ENERGY FEEDBACK FROM X-RAY BINARIES IN THE EARLY UNIVERSE

X-ray photons, because of their long mean-free paths, can easily escape the galactic environments where they are produced, and interact at long distances with the intergalactic medium, potentially having a significant contribution to the heating and reionization of the early universe. The two most important sources of X-ray photons in the universe are active galactic nuclei (AGNs) and X-ray binaries (XRBs). In this Letter we use results from detailed, large scale population synthesis simulations to study the energy feedback of XRBs, from the first galaxies (z similar to 20) until today. We estimate that X-ray emission from XRBs dominates over AGN at z greater than or similar to 6-8. The shape of the spectral energy distribution of the emission from XRBs shows little change with redshift, in contrast to its normalization which evolves by similar to 4 orders ofmagnitude, primarily due to the evolution of the cosmic star-formation rate. However, the metallicity and the mean stellar age of a given XRB population affect significantly its X-ray output.

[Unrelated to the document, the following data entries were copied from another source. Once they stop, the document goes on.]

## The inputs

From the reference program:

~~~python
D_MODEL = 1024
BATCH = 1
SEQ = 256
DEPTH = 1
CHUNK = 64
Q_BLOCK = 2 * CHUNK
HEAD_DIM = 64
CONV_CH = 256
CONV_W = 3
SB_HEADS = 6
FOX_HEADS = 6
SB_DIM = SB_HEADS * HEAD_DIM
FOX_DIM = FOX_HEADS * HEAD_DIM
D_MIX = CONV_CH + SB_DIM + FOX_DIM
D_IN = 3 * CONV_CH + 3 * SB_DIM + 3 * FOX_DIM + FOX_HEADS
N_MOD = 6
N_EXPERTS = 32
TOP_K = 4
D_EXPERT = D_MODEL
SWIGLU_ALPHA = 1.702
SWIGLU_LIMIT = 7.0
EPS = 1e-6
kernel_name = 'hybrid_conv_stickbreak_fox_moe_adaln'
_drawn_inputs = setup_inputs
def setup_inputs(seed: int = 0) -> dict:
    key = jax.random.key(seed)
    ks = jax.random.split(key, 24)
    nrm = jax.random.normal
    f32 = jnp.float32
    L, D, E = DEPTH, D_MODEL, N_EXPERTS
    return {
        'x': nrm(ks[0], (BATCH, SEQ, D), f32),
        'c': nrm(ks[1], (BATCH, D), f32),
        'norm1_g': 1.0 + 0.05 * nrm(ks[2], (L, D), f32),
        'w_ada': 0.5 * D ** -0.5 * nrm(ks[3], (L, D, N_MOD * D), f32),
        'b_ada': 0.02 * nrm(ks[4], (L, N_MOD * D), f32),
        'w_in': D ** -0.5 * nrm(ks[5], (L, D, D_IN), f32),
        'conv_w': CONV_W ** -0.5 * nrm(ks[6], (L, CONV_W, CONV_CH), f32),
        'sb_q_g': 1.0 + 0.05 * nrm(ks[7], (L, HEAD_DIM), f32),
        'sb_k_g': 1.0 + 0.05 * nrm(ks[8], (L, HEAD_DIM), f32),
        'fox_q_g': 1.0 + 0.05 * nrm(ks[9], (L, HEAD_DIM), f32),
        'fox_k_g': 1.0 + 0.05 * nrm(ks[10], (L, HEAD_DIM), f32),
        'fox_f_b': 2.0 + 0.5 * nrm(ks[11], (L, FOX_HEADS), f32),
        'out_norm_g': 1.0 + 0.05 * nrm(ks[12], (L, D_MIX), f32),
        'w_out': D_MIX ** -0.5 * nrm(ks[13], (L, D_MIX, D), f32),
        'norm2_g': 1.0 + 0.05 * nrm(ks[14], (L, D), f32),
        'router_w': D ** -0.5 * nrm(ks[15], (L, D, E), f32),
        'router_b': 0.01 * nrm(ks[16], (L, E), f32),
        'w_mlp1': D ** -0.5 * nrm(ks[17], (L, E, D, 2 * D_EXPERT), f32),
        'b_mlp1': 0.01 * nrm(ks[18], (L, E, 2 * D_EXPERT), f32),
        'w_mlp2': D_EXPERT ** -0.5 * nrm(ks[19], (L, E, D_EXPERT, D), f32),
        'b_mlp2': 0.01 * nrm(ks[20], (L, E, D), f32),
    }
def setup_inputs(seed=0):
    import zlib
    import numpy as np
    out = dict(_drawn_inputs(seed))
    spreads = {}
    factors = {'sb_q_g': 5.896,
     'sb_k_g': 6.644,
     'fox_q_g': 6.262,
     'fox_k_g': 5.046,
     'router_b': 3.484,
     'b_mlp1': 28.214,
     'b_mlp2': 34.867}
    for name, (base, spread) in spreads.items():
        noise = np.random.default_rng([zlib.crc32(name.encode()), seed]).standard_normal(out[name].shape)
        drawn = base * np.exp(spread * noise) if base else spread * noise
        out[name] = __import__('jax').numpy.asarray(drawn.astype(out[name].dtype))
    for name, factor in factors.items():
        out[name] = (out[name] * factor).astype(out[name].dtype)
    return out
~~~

Specifically, the X-ray luminosity from high-mass XRBs per unit of star-formation rate varies an order of magnitude going from solar metallicity to less than 10% solar, and the X-ray luminosity from low-mass XRBs per unit of stellar mass peaks at an age of similar to 300 Myr and then decreases gradually at later times, showing little variation for mean stellar ages greater than or similar to 3 Gyr. Finally, we provide analytical and tabulated prescriptions for the energy output of XRBs, that can be directly incorporated in cosmological simulations.